:: TASK MATERIAL

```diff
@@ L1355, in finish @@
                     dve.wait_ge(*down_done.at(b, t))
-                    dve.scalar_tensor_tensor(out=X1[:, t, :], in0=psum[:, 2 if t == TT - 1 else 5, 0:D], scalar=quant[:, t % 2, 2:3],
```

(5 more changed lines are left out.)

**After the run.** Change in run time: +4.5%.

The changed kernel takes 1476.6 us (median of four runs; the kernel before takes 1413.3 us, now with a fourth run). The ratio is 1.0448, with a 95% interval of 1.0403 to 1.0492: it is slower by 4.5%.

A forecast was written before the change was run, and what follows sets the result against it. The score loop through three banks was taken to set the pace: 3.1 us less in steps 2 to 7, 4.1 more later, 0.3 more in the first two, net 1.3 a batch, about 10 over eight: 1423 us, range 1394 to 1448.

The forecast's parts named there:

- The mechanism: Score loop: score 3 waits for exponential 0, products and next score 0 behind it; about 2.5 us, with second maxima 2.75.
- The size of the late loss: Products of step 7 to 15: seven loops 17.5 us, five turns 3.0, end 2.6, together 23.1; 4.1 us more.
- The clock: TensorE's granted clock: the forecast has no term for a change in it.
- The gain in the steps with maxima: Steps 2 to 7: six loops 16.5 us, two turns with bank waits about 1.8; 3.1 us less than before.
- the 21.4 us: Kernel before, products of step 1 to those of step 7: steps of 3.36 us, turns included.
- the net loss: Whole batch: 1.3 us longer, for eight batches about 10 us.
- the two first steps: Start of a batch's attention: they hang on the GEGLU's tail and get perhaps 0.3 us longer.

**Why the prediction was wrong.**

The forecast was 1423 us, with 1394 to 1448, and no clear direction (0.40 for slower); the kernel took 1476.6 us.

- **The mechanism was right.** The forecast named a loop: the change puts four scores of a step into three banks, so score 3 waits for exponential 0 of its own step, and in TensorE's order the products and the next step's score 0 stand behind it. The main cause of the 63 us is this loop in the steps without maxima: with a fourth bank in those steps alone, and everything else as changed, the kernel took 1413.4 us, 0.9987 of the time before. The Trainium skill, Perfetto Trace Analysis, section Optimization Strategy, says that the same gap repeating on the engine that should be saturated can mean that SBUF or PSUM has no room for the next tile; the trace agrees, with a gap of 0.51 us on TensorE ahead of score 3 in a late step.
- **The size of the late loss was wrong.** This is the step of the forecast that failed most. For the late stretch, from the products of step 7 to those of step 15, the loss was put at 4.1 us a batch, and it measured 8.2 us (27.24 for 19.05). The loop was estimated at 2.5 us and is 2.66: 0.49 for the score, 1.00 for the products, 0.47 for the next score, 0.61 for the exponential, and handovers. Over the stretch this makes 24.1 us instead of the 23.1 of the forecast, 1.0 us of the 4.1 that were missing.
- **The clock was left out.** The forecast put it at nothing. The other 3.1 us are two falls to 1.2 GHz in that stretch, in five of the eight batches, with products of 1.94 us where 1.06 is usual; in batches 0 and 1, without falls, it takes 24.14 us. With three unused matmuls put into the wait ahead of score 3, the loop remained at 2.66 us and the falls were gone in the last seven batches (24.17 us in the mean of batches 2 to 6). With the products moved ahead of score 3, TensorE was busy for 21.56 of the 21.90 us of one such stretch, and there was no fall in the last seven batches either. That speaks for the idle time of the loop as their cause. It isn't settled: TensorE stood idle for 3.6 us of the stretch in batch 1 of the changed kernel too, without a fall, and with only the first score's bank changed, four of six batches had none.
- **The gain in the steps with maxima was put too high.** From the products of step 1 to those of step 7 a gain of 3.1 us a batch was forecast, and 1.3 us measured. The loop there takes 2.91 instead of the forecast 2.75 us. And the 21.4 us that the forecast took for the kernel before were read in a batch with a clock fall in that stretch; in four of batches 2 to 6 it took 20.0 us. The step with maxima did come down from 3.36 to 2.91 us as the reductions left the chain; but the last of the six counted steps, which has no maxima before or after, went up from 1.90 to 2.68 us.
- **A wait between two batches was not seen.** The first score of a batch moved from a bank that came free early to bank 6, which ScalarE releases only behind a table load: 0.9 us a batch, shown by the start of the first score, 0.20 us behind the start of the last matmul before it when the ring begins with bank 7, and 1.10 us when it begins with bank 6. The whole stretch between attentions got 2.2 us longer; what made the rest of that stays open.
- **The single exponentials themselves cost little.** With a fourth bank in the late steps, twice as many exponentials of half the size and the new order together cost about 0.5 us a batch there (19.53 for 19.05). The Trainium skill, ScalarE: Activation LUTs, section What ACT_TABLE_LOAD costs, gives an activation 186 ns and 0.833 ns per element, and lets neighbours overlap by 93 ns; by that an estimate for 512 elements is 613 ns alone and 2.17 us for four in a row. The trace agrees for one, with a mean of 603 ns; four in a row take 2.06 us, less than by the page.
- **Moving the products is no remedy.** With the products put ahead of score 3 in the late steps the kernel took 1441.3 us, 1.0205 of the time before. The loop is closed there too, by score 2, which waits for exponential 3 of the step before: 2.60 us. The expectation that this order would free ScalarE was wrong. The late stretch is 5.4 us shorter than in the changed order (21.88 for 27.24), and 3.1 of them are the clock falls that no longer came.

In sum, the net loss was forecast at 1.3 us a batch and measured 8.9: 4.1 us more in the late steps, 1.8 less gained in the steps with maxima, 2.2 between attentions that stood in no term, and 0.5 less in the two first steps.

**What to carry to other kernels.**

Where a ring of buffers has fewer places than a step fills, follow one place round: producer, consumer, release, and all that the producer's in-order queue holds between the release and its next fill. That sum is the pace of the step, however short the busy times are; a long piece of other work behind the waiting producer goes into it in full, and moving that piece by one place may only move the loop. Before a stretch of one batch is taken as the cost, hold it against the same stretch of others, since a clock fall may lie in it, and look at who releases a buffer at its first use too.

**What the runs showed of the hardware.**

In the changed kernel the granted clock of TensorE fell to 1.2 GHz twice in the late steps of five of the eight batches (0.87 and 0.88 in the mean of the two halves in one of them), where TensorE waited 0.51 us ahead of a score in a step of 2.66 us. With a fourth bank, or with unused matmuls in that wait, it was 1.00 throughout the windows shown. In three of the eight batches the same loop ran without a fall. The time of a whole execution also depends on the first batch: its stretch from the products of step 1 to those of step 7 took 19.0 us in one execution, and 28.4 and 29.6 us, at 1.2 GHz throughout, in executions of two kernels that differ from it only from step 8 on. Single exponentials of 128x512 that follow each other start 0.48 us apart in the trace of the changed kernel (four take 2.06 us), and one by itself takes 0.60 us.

::::

THE TASK: Among the entries above, locate the lines containing "The forecast's parts" and "- **The size", and transcribe exactly those two lines and all lines between.

ANSWER SECTION:
The forecast's parts named there:

- The mechanism: Score loop: score 3 waits for exponential 0, products and next score 0 behind it; about 2.5 us, with second maxima 2.75.
- The size of the late loss: Products of step 7 to 15: seven loops 17.5 us, five turns 3.0, end 2.6, together 23.1; 4.1 us more.
- The clock: TensorE's granted clock: the forecast has no term for a change in it.
- The gain in the steps with maxima: Steps 2 to 7: six loops 16.5 us, two turns with bank waits about 1.8; 3.1 us less than before.
- the 21.4 us: Kernel before, products of step 1 to those of step 7: steps of 3.36 us, turns included.
- the net loss: Whole batch: 1.3 us longer, for eight batches about 10 us.
- the two first steps: Start of a batch's attention: they hang on the GEGLU's tail and get perhaps 0.3 us longer.

**Why the prediction was wrong.**

The forecast was 1423 us, with 1394 to 1448, and no clear direction (0.40 for slower); the kernel took 1476.6 us.

- **The mechanism was right.** The forecast named a loop: the change puts four scores of a step into three banks, so score 3 waits for exponential 0 of its own step, and in TensorE's order the products and the next step's score 0 stand behind it. The main cause of the 63 us is this loop in the steps without maxima: with a fourth bank in those steps alone, and everything else as changed, the kernel took 1413.4 us, 0.9987 of the time before. The Trainium skill, Perfetto Trace Analysis, section Optimization Strategy, says that the same gap repeating on the engine that should be saturated can mean that SBUF or PSUM has no room for the next tile; the trace agrees, with a gap of 0.51 us on TensorE ahead of score 3 in a late step.
- **The size of the late loss was wrong.** This is the step of the forecast that failed most. For the late stretch, from the products of step 7 to those of step 15, the loss was put at 4.1 us a batch, and it measured 8.2 us (27.24 for 19.05). The loop was estimated at 2.5 us and is 2.66: 0.49 for the score, 1.00 for the products, 0.47 for the next score, 0.61 for the exponential, and handovers. Over the stretch this makes 24.1 us instead of the 23.1 of the forecast, 1.0 us of the 4.1 that were missing.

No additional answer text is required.